[[ Records open ]]

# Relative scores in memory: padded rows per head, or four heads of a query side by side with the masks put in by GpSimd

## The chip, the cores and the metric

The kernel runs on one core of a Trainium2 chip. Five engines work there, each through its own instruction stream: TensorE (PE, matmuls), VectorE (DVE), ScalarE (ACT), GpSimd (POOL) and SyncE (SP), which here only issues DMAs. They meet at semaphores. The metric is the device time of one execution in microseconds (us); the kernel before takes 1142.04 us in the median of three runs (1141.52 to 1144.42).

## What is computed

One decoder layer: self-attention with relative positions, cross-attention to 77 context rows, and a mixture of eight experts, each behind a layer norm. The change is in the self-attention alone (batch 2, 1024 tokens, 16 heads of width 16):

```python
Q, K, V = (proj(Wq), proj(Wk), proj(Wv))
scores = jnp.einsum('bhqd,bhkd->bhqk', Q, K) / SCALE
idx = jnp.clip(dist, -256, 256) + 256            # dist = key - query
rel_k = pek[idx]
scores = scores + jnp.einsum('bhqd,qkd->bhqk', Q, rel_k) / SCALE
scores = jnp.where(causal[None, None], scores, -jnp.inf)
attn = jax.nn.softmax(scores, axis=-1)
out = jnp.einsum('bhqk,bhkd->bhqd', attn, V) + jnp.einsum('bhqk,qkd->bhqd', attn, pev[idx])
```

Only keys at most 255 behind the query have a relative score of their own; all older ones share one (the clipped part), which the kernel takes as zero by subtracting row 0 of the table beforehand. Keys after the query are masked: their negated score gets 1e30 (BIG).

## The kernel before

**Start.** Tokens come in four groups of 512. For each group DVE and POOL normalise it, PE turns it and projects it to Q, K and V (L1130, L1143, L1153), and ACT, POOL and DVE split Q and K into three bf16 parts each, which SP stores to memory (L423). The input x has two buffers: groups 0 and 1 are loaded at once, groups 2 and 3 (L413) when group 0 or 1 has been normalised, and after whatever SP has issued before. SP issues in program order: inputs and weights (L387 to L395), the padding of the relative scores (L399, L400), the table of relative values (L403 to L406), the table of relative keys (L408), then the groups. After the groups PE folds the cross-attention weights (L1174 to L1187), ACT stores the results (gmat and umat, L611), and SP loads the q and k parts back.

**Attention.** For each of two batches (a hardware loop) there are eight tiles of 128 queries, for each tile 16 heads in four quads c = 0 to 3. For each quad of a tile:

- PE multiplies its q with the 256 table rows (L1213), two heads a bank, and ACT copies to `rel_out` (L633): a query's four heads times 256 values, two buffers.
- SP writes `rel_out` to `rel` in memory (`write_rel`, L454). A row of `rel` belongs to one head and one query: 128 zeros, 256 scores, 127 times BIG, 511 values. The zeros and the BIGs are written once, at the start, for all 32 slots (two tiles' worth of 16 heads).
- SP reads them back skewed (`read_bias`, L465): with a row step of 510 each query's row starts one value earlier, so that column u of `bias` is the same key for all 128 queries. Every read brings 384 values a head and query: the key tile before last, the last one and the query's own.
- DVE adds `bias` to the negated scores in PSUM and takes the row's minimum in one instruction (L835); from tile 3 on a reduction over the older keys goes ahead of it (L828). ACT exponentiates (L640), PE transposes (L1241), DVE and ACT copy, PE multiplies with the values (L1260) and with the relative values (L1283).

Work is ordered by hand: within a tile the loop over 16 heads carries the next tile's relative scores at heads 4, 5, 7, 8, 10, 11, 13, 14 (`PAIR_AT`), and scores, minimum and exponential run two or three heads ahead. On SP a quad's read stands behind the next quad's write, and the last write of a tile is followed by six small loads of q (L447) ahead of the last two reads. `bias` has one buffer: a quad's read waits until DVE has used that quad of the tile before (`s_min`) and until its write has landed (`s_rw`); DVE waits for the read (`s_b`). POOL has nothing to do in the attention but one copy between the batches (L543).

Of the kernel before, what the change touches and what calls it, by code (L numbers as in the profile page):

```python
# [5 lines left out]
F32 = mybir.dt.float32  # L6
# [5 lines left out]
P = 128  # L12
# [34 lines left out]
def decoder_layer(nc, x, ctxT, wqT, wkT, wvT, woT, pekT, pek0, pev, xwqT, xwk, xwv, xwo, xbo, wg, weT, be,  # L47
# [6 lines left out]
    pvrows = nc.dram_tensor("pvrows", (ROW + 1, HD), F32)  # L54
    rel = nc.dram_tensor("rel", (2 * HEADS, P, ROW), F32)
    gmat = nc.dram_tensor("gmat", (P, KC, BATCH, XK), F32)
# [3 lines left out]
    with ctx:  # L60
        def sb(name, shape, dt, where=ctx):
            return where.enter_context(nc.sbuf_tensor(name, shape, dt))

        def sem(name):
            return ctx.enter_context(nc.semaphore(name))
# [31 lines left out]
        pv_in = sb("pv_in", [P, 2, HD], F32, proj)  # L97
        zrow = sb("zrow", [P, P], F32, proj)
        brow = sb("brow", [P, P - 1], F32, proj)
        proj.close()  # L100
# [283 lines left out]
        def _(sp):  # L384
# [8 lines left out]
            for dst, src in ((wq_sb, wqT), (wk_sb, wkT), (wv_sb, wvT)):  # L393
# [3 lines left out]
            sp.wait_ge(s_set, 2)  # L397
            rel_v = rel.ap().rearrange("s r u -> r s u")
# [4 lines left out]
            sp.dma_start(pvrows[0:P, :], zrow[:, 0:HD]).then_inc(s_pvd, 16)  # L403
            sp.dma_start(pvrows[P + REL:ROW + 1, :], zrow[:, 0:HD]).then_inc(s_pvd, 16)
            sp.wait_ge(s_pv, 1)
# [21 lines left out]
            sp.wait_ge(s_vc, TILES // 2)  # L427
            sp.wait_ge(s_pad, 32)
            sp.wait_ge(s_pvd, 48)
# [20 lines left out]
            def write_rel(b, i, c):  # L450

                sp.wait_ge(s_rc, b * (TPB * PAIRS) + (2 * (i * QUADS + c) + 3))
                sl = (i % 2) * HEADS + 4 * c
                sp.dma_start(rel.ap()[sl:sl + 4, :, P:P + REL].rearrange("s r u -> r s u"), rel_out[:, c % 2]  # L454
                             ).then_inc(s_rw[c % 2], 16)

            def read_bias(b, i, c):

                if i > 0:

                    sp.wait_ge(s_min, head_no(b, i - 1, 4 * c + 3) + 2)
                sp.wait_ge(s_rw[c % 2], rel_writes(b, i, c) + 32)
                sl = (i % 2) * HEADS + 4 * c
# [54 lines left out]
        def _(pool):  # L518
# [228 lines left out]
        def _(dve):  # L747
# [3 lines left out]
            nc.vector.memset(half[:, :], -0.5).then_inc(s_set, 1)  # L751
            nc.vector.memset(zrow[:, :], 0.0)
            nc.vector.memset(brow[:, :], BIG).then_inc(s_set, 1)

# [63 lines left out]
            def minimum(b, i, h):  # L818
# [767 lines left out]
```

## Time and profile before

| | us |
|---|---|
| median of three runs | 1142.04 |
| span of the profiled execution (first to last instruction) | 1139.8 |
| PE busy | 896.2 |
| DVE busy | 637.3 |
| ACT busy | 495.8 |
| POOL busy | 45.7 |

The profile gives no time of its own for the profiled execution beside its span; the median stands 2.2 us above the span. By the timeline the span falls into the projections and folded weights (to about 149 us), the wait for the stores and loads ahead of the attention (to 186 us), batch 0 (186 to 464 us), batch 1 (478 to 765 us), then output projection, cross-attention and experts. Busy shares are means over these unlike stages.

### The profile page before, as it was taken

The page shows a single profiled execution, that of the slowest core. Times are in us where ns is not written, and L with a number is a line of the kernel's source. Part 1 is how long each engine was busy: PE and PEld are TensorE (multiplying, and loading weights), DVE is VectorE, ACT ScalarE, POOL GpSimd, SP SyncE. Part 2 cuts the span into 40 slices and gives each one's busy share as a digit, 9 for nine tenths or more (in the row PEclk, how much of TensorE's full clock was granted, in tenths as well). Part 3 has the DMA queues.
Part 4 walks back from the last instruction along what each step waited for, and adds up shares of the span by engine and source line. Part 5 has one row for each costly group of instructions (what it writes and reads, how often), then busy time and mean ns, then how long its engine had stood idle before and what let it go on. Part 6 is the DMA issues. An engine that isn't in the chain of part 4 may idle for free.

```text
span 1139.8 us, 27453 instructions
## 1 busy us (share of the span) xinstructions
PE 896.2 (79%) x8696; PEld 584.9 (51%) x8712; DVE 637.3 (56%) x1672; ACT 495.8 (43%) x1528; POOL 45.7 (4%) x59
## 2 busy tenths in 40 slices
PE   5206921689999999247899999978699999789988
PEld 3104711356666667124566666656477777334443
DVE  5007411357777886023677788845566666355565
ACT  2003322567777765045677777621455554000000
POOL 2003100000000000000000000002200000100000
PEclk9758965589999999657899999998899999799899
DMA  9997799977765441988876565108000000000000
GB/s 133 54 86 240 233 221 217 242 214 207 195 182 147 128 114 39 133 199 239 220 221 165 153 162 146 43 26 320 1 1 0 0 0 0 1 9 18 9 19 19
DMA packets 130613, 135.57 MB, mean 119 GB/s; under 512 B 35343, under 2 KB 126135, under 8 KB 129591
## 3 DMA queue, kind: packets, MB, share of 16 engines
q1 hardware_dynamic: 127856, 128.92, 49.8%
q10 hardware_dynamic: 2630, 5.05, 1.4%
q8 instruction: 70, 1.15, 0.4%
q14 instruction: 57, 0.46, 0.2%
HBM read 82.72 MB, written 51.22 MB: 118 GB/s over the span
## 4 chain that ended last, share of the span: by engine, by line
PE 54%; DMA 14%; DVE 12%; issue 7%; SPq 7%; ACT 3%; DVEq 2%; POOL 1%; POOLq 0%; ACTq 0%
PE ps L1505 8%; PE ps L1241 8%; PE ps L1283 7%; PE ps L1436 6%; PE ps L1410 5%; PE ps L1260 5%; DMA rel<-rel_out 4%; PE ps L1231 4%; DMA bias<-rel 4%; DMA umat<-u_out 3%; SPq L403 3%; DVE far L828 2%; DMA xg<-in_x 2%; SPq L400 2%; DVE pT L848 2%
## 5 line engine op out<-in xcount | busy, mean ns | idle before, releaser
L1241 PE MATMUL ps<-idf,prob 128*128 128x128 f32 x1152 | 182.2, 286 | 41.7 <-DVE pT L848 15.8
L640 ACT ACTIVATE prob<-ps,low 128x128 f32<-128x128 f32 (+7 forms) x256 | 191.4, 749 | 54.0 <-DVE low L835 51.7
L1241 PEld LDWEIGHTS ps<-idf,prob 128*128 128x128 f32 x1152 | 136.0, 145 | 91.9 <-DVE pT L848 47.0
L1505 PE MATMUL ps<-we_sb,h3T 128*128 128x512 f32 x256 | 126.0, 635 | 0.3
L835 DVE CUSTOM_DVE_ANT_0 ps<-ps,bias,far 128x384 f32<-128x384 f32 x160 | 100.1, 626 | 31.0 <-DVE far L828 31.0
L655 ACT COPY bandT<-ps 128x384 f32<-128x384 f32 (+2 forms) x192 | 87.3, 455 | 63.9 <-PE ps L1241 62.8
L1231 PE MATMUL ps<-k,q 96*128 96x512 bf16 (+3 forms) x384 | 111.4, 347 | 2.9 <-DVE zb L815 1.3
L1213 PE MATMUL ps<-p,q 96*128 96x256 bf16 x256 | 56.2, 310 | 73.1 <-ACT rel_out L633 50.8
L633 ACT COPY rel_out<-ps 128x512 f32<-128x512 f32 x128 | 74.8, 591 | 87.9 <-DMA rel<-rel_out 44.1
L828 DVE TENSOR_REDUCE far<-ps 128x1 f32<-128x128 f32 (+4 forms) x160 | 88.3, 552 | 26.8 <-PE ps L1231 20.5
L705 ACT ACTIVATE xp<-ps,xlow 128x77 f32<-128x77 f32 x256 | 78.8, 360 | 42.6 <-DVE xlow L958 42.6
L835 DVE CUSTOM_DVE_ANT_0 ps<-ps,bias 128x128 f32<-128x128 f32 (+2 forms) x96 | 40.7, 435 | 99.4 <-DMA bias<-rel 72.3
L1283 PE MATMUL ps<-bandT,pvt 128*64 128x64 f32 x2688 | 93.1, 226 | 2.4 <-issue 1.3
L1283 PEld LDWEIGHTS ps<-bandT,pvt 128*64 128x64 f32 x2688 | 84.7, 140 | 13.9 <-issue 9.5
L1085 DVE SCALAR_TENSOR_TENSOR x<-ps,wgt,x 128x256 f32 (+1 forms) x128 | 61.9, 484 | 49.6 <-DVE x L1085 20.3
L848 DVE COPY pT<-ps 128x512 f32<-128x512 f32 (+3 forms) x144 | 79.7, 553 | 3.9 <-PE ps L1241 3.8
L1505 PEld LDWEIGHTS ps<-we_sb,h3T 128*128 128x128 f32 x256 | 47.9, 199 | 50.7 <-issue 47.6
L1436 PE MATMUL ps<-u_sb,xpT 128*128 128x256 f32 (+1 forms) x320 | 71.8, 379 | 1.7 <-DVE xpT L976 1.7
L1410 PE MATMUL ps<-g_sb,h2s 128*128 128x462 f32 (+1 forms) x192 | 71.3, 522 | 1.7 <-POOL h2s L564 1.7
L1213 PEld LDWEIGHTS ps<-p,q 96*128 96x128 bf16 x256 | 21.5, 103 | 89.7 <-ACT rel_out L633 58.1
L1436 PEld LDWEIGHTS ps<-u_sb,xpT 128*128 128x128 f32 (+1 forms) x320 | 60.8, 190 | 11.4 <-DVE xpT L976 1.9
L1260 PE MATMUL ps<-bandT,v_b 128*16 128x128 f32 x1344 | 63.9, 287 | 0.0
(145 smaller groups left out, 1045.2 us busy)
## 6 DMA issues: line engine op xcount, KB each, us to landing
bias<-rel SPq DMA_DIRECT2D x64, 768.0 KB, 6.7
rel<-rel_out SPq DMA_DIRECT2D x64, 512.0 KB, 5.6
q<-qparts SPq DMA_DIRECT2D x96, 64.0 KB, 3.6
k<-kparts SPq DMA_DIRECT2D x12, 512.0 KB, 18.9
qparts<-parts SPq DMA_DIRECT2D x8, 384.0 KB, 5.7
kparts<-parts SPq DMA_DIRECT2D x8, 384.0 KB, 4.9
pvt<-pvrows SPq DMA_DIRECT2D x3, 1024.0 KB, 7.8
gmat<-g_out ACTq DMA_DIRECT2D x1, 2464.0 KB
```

[[ Records closed ]]

> **Task prompt**: Scan the data above. Return every line with "bhkd" in it.

> **Expected answer**:
scores = jnp.einsum('bhqd,bhkd->bhqk', Q, K) / SCALE
out = jnp.einsum('bhqk,bhkd->bhqd', attn, V) + jnp.einsum('bhqk,qkd->bhqd', attn, pev[idx])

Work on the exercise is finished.